⟨
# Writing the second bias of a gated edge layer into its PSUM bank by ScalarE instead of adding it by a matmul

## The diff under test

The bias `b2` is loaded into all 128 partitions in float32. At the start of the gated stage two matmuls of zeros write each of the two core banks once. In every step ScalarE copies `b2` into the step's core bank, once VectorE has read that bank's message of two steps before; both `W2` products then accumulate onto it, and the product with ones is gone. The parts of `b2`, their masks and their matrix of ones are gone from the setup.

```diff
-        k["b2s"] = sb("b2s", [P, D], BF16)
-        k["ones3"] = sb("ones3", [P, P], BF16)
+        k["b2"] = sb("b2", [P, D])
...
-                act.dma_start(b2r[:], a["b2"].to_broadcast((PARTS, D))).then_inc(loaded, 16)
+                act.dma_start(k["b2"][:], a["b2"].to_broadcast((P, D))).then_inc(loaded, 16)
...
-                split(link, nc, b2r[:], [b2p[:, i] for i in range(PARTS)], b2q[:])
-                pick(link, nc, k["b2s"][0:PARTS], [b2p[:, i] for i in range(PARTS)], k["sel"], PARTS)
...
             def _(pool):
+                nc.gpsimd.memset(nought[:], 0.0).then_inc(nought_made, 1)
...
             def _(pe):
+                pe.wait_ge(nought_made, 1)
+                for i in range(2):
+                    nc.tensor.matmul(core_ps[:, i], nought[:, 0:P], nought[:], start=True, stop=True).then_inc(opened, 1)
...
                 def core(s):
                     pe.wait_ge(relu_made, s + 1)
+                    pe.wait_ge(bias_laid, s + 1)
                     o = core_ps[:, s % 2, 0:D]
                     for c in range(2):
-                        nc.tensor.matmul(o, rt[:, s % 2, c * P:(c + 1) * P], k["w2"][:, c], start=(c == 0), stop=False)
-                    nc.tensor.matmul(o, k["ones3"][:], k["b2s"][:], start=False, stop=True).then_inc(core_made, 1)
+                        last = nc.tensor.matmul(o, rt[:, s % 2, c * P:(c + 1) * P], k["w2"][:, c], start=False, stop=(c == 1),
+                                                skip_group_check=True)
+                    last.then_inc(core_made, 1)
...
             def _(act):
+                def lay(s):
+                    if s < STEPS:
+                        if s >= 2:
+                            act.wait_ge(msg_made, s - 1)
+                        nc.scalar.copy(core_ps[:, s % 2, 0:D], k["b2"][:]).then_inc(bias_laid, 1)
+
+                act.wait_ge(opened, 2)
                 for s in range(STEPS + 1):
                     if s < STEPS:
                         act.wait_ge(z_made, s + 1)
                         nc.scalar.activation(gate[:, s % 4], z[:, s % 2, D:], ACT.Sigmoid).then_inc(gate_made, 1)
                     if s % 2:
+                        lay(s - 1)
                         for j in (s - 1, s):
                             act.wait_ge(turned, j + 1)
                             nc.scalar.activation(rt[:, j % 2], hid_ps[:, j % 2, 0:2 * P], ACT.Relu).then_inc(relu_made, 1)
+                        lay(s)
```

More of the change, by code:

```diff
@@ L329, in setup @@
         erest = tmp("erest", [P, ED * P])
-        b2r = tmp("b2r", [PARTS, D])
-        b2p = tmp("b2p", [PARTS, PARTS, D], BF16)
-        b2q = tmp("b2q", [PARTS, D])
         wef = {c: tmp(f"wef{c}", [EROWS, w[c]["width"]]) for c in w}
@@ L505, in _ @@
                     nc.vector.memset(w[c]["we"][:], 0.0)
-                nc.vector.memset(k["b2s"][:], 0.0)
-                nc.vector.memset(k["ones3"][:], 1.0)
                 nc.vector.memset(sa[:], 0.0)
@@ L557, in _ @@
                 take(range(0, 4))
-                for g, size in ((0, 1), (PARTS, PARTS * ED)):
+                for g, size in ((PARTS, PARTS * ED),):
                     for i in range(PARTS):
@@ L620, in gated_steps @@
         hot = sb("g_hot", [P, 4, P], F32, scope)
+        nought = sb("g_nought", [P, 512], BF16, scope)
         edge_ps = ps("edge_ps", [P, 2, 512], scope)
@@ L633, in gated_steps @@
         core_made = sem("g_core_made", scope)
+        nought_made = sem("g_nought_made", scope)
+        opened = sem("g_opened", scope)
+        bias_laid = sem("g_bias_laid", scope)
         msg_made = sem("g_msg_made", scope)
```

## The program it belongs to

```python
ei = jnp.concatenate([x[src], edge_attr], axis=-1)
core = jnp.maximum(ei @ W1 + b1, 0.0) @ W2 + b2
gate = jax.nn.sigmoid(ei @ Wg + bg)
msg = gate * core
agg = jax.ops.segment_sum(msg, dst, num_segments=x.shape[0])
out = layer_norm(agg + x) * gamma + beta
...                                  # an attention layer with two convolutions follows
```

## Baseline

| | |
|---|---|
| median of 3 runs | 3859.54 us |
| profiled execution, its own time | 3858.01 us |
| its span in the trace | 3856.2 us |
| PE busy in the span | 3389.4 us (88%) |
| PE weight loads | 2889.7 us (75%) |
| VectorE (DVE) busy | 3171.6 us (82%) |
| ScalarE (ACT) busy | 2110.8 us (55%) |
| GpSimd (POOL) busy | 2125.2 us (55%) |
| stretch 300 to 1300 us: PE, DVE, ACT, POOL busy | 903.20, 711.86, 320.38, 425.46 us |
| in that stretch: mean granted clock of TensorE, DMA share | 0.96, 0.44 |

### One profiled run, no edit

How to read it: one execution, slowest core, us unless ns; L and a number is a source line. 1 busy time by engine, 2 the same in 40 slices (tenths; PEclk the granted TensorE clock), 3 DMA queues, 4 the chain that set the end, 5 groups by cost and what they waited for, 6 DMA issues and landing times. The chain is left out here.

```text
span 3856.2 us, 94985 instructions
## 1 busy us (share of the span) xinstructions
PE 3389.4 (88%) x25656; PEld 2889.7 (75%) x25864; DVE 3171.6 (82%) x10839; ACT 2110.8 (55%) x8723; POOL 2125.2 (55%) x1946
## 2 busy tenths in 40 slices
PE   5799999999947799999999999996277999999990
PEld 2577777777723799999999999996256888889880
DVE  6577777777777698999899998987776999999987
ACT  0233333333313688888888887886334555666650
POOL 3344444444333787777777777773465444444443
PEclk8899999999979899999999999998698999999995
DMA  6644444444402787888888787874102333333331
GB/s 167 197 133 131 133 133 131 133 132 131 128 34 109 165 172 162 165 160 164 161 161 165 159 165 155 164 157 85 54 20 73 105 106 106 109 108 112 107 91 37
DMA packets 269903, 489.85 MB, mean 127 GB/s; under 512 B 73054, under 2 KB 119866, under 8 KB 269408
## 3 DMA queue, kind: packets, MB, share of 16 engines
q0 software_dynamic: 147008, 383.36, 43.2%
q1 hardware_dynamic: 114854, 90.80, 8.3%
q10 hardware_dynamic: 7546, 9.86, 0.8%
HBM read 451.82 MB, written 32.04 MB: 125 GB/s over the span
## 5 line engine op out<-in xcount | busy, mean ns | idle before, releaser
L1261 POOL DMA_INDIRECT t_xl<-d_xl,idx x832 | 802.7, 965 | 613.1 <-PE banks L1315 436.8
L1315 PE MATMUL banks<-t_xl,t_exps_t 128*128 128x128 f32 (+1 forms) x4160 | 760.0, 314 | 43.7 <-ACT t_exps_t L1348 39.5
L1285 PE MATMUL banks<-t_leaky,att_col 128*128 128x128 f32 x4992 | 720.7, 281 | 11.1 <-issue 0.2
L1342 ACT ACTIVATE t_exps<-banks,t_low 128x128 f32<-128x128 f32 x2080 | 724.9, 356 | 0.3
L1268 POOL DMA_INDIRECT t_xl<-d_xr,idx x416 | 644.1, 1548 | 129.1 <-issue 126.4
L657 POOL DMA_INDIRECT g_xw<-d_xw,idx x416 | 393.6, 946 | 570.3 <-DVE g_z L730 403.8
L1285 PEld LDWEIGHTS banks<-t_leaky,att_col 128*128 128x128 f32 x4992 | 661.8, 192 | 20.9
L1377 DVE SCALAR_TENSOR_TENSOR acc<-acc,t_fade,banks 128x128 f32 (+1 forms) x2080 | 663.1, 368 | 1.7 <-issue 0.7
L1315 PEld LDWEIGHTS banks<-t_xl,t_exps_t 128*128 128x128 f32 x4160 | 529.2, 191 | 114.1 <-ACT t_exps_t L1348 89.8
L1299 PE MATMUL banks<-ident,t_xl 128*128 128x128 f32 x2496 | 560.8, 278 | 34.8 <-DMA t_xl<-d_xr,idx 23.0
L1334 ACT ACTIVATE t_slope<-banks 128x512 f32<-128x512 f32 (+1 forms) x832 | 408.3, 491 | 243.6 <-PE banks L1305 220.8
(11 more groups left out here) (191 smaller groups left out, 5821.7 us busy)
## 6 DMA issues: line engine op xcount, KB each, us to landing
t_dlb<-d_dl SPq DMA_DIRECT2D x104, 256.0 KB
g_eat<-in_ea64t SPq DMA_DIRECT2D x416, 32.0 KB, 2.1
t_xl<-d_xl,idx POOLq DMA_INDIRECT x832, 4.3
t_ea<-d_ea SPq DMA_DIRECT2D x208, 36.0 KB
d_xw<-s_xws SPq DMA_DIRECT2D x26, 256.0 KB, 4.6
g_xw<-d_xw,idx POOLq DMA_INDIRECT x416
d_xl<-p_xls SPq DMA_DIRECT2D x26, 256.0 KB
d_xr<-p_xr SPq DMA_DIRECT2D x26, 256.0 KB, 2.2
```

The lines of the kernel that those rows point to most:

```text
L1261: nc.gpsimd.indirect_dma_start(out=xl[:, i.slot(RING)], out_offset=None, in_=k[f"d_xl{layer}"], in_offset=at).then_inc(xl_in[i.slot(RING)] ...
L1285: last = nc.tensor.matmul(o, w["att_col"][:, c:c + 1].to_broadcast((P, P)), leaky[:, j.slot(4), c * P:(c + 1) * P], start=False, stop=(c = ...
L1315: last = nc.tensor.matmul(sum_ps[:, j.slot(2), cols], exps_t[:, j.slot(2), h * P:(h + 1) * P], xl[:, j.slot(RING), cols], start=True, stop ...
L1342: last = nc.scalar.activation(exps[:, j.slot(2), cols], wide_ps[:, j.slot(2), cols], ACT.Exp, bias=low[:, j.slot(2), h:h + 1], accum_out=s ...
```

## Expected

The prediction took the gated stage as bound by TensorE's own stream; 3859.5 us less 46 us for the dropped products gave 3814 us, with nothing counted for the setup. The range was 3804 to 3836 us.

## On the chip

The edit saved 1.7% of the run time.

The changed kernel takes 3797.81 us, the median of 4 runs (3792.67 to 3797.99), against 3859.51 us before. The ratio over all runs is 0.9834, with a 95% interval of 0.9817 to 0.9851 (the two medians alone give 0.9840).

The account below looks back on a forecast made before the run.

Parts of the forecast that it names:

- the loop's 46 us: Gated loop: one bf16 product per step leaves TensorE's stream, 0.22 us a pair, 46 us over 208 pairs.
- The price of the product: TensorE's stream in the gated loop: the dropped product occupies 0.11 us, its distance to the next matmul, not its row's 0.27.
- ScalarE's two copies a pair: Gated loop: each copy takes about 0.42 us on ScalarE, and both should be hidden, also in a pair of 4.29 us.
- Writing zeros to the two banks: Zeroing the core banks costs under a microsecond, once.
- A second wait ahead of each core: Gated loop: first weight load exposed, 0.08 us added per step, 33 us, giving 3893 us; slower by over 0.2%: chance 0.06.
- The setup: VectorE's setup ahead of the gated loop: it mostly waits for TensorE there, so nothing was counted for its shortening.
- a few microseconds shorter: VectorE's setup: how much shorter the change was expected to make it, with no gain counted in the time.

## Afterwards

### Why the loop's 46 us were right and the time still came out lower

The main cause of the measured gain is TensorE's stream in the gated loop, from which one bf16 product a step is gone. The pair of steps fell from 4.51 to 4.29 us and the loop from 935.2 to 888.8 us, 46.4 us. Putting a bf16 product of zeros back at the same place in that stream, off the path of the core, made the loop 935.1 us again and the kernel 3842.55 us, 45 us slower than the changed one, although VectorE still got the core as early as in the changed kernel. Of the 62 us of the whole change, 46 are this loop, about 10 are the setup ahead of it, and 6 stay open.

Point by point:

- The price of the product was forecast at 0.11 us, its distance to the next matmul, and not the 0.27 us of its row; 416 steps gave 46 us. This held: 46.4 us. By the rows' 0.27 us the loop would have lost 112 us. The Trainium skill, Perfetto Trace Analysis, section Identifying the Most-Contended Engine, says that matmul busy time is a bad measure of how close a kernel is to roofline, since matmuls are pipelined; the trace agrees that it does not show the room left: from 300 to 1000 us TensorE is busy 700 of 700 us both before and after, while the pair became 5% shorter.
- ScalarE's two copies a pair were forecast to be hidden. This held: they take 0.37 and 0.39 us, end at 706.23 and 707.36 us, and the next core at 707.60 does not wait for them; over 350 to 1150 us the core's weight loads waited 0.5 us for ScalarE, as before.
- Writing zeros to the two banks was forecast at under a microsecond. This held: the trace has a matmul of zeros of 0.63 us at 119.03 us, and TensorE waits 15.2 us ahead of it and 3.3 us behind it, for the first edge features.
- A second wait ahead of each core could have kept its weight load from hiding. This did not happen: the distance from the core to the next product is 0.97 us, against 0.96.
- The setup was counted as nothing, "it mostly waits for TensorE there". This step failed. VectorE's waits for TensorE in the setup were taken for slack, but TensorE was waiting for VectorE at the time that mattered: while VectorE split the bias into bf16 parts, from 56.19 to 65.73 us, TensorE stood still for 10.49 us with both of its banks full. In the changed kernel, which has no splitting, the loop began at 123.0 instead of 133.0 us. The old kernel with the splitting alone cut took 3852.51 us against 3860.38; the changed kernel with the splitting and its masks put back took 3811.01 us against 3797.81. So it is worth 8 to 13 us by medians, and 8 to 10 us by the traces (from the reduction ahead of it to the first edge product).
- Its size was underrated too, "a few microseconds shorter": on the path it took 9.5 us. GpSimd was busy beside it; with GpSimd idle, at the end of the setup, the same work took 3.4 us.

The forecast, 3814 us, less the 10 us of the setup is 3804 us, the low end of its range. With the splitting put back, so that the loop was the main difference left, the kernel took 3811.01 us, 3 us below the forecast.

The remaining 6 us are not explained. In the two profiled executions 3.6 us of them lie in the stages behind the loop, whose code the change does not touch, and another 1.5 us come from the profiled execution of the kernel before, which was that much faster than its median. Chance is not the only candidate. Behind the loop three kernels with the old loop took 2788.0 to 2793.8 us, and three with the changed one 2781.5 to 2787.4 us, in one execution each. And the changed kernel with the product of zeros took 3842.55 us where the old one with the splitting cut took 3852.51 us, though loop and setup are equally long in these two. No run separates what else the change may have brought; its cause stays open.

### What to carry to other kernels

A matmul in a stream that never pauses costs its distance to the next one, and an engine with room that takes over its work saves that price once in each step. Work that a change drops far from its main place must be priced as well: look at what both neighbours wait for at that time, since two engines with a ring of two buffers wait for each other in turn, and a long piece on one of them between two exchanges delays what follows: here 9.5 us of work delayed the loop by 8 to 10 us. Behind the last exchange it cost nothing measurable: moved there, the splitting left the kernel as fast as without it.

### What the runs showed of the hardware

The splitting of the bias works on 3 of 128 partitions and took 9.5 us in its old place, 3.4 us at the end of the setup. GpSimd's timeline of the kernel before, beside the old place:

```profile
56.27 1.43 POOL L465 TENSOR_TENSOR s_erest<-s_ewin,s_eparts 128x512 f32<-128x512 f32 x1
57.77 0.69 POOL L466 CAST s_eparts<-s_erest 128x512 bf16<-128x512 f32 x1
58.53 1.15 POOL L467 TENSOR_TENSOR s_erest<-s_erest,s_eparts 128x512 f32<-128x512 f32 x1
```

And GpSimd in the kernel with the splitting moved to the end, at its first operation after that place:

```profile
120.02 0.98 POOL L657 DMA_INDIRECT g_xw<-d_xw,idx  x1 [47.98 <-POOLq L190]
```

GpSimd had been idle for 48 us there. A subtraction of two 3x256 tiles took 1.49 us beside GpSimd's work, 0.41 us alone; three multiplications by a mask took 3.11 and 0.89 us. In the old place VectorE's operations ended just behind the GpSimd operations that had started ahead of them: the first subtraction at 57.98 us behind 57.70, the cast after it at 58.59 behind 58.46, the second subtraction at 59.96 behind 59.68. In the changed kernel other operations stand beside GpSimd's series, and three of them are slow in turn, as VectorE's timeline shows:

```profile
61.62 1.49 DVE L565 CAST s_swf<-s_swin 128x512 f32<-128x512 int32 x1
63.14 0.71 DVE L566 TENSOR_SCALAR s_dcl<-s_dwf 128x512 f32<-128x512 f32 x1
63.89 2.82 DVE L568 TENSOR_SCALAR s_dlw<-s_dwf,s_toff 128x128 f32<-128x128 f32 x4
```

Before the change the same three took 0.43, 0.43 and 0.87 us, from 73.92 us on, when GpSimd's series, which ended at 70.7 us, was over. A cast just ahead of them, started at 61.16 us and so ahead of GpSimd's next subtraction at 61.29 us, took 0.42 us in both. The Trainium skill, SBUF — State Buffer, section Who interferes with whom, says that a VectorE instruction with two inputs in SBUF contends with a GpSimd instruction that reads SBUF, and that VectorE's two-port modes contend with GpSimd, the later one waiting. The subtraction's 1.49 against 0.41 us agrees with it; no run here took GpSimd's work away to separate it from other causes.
⟩
Read the entries and show each line that mentions "link".

-                split(link, nc, b2r[:], [b2p[:, i] for i in range(PARTS)], b2q[:])
-                pick(link, nc, k["b2s"][0:PARTS], [b2p[:, i] for i in range(PARTS)], k["sel"], PARTS)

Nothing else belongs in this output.